Nothing will sustain you more potently than the power to recognise in your humdrum routine, the true poetry of life – the poetry of the commonplace, of the ordinary person, of the plain, toilworn, with their loves and their joys, their sorrows and griefs. – Sir William Osler
I had a call a couple of weeks ago from the haematology department of Tallaght Hospital. The person on the other end of the phone said “I have bad news for you”. Right says I, go on, but I could feel my heart racing. Then he calmly said “we have to change your appointment to October instead of next week”. Well I could have killed him. You don’t say something like that to someone like me, who is always expecting the news to be serious. But it gave me two more week’s off the hook so every cloud and all that.
But then last Thursday it was time to head off again to get bloods done, and to have a chat with my consultant. It’s the same routine I have been keeping since about 2009 when I was allowed back to a reasonable length of time between hospital appointments.
I saw Emma off to college early in the morning and then Cathal went off on the bus to school. It was just me then so I sorted the cats and headed off. I was listening to RTE Radio One on the way to hospital in the car and I can honestly not tell you even one story that was on the air that day. Then it was time for Tubridy and again, I can’t tell you what was being talked about. There is only ever one thing on my mind on these days – will today be the day?
I was feeling okay apart from some tiredness. Could that be to do with the bloods not being good which might be to do with the myeloma being on the march again?
Each time I go I get the results of the current bloods which are taken on the day I am visiting the hospital. But, there is one result which takes time to come back so each time I get that result it is two month’s out of date. That’s the result that tells me what the myeloma is doing. It’s the one all about the free light chains, the para proteins.
So I had the bloods taken after sitting in the urgent queue – it’s for special customers only, those who have an oncology or haematology or some other appointment to go on to that same morning. The secretary remarked that she hadn’t seen me for a while – you see there is a big difference between eight and ten weeks!
After bloods it was off for my usual treat of some OJ and a banana and walnut muffin. Then it was upstairs to register for the rapid access clinic. On the way up in the lift a man started humming Any Dream Will Do which just seemed so out of place but as I left the lift on level 3 I found myself humming it too. I was delighted to have been infected by music and hoped it would be the only infectious thing I picked up while in the hospital.
Check-in was taken care off and I sat down to wait. I seem to bump into a lot of the same characters all the time and I have taken to naming them for myself. On this particular day there was Grumpy Guy, Old-Fashioned Lady who sat down beside me and blurted out for everyone to hear “What a gay day”. Then there was anxious hubby who was fussing over his wife and so on.
Usually I don’t bat much of an eyelid on the other patients.
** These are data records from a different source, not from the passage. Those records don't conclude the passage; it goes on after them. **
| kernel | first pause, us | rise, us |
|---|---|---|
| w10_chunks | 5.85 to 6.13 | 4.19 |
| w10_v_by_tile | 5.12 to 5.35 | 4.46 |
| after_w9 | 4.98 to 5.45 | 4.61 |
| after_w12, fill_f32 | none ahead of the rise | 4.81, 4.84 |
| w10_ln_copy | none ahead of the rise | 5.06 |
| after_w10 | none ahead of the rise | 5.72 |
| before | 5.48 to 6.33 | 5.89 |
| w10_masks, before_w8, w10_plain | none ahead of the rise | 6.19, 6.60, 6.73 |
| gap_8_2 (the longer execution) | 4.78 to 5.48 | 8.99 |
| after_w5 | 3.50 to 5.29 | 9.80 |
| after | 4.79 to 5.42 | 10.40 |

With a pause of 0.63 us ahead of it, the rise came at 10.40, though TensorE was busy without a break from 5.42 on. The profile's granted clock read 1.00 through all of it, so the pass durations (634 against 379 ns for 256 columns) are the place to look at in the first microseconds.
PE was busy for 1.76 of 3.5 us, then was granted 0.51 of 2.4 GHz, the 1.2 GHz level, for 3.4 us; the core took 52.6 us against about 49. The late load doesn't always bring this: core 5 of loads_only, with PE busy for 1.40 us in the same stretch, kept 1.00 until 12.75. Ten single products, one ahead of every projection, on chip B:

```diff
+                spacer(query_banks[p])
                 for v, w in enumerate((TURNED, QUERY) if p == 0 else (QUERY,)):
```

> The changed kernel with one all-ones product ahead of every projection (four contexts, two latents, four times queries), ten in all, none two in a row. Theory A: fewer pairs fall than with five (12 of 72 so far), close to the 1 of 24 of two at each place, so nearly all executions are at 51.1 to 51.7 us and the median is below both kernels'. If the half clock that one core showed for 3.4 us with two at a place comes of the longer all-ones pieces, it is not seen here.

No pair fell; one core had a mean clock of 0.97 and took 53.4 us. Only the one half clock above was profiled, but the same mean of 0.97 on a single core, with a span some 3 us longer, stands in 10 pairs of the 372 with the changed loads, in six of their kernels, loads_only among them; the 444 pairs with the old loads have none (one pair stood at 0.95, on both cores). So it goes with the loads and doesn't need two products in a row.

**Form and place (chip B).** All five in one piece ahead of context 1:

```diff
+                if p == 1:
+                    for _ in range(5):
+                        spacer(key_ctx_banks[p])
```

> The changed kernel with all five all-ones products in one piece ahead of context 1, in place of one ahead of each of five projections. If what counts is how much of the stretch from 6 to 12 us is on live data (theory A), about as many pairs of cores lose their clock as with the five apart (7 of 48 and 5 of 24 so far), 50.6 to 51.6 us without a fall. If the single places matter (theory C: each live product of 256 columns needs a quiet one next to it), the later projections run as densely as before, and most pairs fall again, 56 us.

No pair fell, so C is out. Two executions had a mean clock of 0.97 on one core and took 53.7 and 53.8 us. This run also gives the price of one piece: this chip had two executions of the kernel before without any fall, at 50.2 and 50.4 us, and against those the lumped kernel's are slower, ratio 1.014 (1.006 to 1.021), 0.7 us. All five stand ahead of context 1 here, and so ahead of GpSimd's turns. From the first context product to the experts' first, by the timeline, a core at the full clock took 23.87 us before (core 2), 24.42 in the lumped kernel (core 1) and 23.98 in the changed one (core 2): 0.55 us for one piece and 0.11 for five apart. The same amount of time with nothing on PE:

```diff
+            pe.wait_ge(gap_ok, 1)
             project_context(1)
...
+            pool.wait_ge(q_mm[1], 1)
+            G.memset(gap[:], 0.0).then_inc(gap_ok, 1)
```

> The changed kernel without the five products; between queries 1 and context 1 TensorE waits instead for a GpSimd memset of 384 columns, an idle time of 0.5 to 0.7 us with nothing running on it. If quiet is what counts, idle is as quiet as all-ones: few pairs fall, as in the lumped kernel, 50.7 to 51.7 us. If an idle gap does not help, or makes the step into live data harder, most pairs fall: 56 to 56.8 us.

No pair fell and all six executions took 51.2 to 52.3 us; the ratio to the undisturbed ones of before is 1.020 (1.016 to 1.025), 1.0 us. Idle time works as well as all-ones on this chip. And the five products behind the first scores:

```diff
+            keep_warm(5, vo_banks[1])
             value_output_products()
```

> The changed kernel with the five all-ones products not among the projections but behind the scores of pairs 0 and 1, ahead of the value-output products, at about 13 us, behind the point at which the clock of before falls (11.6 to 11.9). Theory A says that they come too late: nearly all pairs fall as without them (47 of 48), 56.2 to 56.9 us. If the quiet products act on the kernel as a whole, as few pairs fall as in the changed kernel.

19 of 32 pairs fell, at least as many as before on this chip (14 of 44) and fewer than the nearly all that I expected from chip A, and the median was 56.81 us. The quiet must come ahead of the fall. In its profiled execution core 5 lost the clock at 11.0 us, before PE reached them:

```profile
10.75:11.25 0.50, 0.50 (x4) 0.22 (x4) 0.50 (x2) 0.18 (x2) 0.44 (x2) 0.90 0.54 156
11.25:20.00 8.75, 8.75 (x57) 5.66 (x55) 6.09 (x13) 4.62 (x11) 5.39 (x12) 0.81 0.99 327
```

It’s not exactly a place where conversation is flowing as we are all carrying our own particular nerves within, almost too afraid to verbalise them.
But then a young man arrived up with his mother and I was so taken aback that I wanted to go over and hug him. He was whiter that the whitest white you can imagine. He looked gravely ill. The nurses took one look at him and pronounced him to be only fit for one of the beds in the day ward. He couldn’t have been more than 19 or 20 and was probably a recent transfer from the children’s section. I haven’t been able to get him out of my mind since I saw him. I remarked about him on my Facebook page and a friend of mine said that he remembers feeling the exact same thing when he saw me about a fortnight after my transplant. I too was whiter than the whitest white you can imagine and he worried for me and whether I was going to make it. I am hoping that young man has the same luck as I have been having and that he will be sitting in my seat someday….. But if you are the praying type, please pray for him.
Anyway back to my results which arrived after a two-hour wait. I wish there was something to do in the hospital while you are waiting – like a table tennis table, a craft table or something to take your mind off the results – like a relaxation zone. Adults need things like this too. If you could be paged in the relaxation zone to come just at the moment the consultant arrives, then that would be amazing.
So I get called from my seat by my consultant and he tells me immediately that everything is okay and that the bloods are all fine and that the free light chains are grand. Then he apologises that he doesn’t have more to say to me. I assure him that these short and sweet conversations are all I need. He muses over whether he will allow me slightly longer between each visit and then decides that he won’t as his gut feeling is to continue to see me every eight weeks. That’s fine by me. I assure him that it is a small price to have to pay for peace of mind. We shake hands and I am off the hook, again for another eight weeks.
I really wanted good news this time. Well I want good news every time but this time in particular I wanted it more as it means I can say that the eight year remission is holding steady.
It was onwards with life and back to work – for another eight weeks.